**What to produce:** Whichever lines include the word "power", copy them as they appear in the data.

**Data items:**
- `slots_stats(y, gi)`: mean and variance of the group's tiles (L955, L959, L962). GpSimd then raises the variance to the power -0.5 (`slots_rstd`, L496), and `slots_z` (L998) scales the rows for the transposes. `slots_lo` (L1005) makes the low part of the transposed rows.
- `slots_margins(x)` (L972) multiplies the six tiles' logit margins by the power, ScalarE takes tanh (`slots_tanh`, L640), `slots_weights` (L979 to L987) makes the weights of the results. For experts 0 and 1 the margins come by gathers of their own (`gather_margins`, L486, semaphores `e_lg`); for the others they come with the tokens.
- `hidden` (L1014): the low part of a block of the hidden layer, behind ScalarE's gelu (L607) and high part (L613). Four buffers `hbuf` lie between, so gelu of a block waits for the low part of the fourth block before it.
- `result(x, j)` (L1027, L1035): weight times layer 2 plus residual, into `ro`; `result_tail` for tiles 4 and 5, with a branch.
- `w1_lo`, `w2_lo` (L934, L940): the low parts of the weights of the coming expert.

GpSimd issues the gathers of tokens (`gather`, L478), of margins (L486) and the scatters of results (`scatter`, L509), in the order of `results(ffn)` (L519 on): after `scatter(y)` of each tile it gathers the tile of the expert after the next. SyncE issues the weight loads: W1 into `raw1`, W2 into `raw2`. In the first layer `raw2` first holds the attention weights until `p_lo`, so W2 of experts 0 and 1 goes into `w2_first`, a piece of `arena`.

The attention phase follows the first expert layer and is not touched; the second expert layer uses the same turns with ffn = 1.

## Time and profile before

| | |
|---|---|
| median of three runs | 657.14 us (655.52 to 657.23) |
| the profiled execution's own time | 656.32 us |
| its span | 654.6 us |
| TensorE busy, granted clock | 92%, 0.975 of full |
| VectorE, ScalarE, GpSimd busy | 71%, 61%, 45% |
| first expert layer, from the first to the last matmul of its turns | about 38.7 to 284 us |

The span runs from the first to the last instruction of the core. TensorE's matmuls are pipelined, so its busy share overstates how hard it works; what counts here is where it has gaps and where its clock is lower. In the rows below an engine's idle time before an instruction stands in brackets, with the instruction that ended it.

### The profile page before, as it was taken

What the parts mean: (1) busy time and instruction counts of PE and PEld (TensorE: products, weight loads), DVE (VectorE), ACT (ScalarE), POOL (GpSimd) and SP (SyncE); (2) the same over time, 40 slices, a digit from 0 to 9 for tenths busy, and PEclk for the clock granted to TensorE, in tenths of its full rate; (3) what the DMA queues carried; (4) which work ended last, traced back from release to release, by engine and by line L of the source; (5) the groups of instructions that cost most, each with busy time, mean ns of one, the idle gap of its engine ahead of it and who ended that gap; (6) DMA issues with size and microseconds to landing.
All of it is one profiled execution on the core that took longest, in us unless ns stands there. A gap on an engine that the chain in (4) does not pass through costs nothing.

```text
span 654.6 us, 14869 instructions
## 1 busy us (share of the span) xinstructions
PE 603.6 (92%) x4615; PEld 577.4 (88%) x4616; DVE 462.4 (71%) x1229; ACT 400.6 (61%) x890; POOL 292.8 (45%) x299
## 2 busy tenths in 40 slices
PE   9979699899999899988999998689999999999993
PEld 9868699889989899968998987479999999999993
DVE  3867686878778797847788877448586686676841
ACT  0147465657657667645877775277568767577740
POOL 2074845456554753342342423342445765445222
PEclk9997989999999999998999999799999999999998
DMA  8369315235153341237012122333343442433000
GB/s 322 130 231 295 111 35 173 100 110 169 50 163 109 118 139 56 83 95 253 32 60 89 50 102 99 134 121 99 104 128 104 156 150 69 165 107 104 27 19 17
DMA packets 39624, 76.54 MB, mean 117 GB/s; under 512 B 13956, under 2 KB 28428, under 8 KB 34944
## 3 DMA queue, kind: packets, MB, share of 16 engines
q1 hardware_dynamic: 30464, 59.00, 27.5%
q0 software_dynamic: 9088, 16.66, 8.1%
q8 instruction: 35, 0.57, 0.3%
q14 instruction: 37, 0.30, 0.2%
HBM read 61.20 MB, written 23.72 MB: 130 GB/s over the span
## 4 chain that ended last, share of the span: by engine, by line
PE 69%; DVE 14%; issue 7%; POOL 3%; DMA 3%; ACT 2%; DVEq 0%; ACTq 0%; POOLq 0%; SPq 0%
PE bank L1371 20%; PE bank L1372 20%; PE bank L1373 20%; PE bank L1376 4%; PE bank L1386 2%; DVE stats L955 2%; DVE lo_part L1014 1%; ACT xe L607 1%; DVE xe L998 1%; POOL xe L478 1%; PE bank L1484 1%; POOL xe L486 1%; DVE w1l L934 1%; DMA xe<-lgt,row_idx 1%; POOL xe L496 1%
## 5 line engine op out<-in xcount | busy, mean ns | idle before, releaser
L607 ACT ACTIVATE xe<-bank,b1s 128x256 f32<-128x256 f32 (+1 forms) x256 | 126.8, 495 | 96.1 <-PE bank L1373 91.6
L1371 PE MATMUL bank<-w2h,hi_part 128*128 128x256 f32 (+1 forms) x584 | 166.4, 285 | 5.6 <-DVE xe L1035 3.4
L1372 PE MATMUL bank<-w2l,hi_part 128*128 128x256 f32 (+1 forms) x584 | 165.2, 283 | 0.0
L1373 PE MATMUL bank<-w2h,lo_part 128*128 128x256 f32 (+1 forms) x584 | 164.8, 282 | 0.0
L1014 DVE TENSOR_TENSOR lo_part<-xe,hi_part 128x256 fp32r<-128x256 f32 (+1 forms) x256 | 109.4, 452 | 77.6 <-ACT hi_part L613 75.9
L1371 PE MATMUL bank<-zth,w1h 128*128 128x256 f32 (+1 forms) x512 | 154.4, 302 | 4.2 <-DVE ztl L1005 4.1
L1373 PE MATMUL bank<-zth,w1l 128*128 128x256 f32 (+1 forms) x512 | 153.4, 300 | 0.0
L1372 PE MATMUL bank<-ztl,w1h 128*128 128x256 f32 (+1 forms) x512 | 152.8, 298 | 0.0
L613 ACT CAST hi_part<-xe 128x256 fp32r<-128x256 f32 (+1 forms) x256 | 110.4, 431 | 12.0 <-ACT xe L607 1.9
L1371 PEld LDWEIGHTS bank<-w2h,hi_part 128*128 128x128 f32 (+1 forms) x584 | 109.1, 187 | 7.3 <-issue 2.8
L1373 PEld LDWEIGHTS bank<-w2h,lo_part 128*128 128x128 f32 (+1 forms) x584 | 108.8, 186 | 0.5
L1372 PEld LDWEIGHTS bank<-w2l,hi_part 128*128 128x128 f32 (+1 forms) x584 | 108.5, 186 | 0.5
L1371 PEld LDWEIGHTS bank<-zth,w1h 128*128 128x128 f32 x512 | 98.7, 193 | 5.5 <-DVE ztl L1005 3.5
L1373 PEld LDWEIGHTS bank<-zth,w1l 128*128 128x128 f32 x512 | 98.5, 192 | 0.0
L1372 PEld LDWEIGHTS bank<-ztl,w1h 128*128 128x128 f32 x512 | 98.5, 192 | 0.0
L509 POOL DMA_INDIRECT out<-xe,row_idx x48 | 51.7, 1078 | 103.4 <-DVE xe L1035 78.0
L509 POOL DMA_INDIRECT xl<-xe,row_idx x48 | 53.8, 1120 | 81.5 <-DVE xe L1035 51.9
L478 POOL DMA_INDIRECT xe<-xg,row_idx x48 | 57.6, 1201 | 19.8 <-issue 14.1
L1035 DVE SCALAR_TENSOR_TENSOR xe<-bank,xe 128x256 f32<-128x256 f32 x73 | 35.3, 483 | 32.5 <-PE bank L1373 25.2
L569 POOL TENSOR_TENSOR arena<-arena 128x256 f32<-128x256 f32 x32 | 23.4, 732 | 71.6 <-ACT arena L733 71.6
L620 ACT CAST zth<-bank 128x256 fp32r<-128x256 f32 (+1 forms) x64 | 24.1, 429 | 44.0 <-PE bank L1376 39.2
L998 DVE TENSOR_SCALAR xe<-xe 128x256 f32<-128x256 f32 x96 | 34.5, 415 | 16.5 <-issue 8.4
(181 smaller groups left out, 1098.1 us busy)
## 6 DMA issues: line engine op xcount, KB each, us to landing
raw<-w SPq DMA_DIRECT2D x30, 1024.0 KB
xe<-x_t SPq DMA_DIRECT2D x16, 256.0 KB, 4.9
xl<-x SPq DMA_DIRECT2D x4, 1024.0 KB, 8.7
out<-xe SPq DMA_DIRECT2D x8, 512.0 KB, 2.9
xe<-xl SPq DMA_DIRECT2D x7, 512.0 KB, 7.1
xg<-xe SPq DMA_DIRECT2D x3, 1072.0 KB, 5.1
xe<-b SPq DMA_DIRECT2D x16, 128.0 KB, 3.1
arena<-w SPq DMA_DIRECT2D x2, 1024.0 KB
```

**Output for this exercise:**
- `slots_stats(y, gi)`: mean and variance of the group's tiles (L955, L959, L962). GpSimd then raises the variance to the power -0.5 (`slots_rstd`, L496), and `slots_z` (L998) scales the rows for the transposes. `slots_lo` (L1005) makes the low part of the transposed rows.
- `slots_margins(x)` (L972) multiplies the six tiles' logit margins by the power, ScalarE takes tanh (`slots_tanh`, L640), `slots_weights` (L979 to L987) makes the weights of the results. For experts 0 and 1 the margins come by gathers of their own (`gather_margins`, L486, semaphores `e_lg`); for the others they come with the tokens.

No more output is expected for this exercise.